Aim of the task
Look over the lines below. Report each one that includes the string "span".

Excerpted records
Segment Open

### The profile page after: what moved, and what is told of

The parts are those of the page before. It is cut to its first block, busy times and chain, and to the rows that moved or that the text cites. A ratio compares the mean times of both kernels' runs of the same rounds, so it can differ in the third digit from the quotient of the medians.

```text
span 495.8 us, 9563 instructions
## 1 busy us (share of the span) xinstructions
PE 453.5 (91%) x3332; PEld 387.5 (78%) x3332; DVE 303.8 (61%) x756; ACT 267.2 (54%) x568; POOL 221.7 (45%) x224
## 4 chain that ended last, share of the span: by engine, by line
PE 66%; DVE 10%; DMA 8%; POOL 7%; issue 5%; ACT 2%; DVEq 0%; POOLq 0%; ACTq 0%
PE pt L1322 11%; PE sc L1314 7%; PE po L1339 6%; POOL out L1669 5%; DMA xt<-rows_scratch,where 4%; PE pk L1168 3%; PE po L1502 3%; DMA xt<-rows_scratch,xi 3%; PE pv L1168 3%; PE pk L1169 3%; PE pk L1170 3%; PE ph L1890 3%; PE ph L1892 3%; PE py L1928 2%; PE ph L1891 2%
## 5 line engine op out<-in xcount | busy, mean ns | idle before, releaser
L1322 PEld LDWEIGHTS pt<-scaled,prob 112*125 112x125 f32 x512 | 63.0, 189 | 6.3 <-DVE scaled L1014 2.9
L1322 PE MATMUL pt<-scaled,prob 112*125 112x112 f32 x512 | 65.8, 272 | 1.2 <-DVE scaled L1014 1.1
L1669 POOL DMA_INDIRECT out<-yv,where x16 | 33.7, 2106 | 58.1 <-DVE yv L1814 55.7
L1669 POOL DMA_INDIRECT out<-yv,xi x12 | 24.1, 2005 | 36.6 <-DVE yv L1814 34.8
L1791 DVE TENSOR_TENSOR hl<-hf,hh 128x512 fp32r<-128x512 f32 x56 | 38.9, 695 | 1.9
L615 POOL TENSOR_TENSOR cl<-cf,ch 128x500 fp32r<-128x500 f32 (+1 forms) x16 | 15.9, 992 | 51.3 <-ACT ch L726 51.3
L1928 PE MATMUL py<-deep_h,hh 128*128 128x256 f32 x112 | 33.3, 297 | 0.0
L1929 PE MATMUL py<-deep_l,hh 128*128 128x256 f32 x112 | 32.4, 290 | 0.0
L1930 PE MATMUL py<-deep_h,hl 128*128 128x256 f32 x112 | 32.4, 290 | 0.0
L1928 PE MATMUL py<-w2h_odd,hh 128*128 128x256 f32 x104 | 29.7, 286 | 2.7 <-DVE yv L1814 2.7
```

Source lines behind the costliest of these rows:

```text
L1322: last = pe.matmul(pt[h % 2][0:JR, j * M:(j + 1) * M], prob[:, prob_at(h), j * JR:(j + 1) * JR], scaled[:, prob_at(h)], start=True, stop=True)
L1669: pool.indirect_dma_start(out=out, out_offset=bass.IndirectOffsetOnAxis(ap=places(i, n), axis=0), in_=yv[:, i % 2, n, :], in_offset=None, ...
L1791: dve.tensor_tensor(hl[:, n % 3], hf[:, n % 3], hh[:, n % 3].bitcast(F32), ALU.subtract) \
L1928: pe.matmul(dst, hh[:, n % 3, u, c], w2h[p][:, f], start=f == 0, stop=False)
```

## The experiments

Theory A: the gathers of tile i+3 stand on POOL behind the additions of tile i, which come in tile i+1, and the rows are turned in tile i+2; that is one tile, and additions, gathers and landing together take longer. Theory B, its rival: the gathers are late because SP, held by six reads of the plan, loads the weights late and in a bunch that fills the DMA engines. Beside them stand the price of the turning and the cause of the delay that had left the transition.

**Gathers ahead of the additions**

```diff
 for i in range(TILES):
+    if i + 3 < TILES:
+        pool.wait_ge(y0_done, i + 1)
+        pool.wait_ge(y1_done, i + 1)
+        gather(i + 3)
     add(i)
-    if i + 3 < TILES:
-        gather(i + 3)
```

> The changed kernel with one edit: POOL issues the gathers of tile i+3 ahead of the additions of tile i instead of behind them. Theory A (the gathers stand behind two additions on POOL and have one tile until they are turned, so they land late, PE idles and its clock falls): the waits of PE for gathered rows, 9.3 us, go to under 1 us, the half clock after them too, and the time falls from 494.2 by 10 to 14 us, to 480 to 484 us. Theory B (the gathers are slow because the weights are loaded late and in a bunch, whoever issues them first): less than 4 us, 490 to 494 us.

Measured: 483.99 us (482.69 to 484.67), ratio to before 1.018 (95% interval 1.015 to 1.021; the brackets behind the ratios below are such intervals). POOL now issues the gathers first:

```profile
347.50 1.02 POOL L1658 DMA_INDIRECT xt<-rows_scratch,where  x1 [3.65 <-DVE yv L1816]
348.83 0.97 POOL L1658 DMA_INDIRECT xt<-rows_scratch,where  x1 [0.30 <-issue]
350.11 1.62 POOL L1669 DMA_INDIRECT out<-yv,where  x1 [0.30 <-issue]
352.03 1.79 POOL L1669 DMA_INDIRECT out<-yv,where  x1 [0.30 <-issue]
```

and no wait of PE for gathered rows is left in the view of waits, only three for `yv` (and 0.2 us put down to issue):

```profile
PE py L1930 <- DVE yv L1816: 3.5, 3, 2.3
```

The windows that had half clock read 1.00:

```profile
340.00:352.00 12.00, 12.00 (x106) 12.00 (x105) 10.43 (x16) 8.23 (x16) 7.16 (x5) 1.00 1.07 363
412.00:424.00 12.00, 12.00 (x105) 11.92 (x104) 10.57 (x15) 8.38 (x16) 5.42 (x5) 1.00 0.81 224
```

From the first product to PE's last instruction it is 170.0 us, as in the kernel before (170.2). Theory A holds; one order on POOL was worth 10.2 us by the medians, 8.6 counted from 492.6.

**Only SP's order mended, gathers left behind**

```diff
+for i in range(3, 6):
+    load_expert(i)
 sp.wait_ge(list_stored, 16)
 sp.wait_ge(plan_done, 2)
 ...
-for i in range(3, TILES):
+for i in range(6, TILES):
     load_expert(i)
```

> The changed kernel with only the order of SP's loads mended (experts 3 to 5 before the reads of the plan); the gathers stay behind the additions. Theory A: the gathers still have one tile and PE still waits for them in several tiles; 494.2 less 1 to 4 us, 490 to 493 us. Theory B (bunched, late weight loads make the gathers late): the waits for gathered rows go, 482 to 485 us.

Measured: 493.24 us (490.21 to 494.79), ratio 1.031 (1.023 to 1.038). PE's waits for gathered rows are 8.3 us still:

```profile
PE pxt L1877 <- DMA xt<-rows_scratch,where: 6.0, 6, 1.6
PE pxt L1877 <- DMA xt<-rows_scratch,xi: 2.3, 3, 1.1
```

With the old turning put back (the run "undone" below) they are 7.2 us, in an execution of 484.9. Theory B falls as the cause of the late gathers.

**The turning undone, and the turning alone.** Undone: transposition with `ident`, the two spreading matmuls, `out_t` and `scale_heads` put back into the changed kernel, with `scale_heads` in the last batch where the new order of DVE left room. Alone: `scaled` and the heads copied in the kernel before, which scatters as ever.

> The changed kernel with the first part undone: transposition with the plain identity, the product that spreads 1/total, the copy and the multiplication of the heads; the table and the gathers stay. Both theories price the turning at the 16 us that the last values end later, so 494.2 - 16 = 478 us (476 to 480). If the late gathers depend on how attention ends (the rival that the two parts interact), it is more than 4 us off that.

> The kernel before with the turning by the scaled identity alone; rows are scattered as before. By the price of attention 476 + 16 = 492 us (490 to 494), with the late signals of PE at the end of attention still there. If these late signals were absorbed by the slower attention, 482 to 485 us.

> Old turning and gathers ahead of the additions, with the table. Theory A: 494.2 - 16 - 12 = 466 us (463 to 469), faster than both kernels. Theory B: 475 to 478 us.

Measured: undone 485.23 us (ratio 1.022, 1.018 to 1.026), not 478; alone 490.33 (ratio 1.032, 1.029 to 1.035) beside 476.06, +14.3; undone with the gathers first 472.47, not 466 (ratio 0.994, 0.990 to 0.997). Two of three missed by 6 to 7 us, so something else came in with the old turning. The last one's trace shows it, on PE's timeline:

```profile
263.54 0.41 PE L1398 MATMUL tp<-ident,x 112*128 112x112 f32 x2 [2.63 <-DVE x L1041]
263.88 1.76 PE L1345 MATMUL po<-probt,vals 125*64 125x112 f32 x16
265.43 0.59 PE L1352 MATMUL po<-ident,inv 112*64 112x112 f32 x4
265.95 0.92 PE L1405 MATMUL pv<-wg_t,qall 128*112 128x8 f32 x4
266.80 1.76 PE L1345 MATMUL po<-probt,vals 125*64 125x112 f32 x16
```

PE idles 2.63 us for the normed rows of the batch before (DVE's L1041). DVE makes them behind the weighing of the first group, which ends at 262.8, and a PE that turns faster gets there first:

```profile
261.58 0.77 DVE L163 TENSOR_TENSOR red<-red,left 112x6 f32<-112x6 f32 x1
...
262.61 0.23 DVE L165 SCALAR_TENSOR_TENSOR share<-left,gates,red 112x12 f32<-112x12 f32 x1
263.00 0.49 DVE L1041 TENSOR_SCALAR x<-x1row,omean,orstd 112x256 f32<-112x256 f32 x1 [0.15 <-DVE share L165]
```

Segment Closed

Output
span 495.8 us, 9563 instructions
## 1 busy us (share of the span) xinstructions
## 4 chain that ended last, share of the span: by engine, by line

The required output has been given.